While no specific talk during the event addresses SMA, many touch on issues that directly affect the families of those with the disease — the top genetic cause of death among infants in the United States. SMA strikes about one in 11,000 babies, and roughly 1 in every 50 Americans is a genetic carrier, according to the Chicago-based nonprofit organization CureSMA.
Yet drugs to treat SMA — an actual cure does not yet exist — are among the most expensive in the world.
Spinraza (nusinersen) won FDA approval in December 2016 as the first disease-modifying treatment for all forms of SMA. Manufactured by Biogen, it has shown highly promising results in clinical trials in young children, but carries a high price tag. Treatment costs an average $750,000 for the first year and $375,000 for every year after that.
A panel, “The Challenge of Healthcare Costs & Treatment Prices,” will address this issue. Moderated by Steve Usdin, Washington editor of BioCentury, its panelists include Anne McDonald Pritchett, senior vice-president of policy and research at the Pharmaceutical Research & Manufacturers Association of America; Bill Martin, vice-president of pharma strategy and account management at Express Scripts; and James Geraghty, entrepreneur-in-residence at Third Rock Ventures.
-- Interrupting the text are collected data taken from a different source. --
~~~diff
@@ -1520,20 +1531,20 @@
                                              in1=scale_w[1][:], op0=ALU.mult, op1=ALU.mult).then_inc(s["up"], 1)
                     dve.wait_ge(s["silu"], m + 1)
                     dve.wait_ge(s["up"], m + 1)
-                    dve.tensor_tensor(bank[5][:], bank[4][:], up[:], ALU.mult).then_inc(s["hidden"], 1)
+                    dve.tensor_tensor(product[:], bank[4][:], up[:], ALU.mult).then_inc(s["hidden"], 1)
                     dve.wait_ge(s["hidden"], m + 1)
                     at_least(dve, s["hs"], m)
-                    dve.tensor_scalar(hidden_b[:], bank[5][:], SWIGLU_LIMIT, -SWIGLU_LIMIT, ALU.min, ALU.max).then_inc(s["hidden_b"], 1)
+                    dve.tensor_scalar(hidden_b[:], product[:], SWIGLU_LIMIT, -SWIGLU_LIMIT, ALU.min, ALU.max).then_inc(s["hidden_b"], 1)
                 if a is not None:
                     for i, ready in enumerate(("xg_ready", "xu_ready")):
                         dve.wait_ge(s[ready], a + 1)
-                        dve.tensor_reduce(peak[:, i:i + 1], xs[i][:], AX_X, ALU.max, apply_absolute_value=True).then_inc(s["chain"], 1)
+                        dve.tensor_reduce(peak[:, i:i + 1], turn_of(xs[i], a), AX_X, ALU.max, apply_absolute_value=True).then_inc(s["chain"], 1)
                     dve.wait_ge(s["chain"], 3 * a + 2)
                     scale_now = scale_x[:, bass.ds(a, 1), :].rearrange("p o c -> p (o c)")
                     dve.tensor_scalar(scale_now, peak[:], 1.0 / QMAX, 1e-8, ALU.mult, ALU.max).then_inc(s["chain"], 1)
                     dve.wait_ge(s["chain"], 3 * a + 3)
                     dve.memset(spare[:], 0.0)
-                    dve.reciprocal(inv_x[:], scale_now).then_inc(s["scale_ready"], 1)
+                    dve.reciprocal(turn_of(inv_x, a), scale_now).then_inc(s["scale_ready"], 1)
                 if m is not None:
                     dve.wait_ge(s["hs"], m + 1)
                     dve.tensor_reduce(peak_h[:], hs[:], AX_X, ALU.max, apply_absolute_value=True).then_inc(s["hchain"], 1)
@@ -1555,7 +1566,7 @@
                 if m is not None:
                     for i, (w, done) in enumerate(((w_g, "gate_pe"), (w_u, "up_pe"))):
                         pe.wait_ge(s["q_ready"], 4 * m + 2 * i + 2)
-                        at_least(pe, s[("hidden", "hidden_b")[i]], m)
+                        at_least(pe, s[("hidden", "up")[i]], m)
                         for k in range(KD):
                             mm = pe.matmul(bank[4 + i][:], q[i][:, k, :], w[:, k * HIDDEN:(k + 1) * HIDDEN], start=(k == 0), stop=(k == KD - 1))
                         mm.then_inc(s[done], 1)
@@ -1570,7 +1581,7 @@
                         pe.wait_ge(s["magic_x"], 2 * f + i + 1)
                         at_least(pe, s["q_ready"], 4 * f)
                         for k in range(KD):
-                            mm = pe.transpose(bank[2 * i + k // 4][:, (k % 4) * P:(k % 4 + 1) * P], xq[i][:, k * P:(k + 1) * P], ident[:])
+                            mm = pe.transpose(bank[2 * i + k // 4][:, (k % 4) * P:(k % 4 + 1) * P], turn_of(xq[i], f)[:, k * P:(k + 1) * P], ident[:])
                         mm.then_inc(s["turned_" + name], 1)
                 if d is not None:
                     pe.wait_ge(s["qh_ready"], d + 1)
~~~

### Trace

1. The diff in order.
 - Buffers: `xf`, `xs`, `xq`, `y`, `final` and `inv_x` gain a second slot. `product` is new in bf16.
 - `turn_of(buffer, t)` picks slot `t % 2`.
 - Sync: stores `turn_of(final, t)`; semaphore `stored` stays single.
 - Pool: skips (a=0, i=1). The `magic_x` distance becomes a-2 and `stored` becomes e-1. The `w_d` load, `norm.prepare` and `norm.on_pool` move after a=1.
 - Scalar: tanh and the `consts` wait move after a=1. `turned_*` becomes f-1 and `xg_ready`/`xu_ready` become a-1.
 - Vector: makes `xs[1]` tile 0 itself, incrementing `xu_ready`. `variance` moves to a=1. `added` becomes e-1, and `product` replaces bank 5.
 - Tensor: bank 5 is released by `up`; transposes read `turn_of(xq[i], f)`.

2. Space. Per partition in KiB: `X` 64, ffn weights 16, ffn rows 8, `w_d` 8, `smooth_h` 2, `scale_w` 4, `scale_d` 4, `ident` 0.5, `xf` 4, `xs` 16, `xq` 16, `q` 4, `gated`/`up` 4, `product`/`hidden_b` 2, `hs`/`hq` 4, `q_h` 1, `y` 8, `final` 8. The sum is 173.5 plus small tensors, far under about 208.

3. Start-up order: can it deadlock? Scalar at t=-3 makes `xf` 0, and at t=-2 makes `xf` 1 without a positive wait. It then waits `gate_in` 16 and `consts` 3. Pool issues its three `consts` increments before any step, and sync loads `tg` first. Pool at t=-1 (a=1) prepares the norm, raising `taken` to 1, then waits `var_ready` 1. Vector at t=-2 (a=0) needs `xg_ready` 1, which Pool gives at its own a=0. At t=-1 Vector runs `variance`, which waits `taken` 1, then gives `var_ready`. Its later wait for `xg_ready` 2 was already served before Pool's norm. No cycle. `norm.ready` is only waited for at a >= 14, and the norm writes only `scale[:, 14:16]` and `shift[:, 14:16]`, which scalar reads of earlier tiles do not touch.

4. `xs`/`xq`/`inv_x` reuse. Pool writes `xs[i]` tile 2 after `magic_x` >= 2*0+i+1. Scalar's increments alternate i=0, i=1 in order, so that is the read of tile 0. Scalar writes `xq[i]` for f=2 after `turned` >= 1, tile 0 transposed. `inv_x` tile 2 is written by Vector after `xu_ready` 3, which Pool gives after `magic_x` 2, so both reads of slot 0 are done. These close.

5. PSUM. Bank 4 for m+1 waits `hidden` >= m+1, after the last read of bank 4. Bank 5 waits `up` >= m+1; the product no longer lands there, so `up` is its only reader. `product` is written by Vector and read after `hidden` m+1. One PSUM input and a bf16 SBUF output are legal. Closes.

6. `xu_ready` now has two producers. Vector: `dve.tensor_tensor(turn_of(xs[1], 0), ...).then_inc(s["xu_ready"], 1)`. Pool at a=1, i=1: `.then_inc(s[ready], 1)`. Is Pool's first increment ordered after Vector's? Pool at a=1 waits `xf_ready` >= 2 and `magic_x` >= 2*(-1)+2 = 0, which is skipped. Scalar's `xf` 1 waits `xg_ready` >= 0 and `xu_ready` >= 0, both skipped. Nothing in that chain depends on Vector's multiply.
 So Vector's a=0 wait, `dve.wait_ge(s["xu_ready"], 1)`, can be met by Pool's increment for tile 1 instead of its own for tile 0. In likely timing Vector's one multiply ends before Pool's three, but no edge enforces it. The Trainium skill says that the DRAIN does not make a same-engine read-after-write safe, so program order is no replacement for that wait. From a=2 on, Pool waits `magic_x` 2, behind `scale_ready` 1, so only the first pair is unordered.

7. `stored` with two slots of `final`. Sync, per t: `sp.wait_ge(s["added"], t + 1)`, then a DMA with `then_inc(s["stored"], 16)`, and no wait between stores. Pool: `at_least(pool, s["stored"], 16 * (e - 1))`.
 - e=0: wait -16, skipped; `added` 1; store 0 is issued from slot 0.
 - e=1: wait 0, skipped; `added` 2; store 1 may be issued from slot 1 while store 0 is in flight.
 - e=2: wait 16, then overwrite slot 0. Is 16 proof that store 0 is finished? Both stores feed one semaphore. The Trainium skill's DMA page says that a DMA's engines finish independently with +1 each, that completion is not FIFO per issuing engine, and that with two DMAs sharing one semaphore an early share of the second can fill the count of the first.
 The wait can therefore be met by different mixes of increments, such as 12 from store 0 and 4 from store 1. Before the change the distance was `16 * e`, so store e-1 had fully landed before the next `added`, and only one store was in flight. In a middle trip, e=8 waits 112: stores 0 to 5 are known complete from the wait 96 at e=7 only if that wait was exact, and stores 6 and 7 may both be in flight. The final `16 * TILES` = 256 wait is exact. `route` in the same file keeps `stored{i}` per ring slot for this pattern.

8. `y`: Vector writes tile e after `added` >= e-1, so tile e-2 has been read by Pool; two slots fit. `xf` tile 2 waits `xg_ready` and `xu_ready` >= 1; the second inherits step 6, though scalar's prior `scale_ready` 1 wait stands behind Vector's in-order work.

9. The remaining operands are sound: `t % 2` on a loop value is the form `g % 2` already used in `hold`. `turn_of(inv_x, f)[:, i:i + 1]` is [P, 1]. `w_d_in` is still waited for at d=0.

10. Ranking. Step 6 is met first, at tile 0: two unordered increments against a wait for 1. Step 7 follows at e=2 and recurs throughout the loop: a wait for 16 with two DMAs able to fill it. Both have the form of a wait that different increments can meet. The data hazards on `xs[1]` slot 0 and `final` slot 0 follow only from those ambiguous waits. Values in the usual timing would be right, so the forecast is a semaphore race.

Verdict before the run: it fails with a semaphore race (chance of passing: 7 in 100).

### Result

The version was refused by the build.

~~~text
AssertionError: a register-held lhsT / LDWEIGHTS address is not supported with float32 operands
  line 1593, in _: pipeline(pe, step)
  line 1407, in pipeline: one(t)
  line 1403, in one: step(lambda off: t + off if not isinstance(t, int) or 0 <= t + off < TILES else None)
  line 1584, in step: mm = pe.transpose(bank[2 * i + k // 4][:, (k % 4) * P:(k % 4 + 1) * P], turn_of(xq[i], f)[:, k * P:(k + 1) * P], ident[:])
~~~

Another highlight of the NORD summit, Dunkle said, is a talk by Dr. David Lebwohl, a senior vice president at Novartis, on the promise of gene therapy. His speech comes just over a month after the FDA’s historic approval of Kymriah (tisagenlecleucel) to treat certain pediatric and young adult patients with a form of acute lymphoblastic leukemia — making it the first gene therapy available in the country.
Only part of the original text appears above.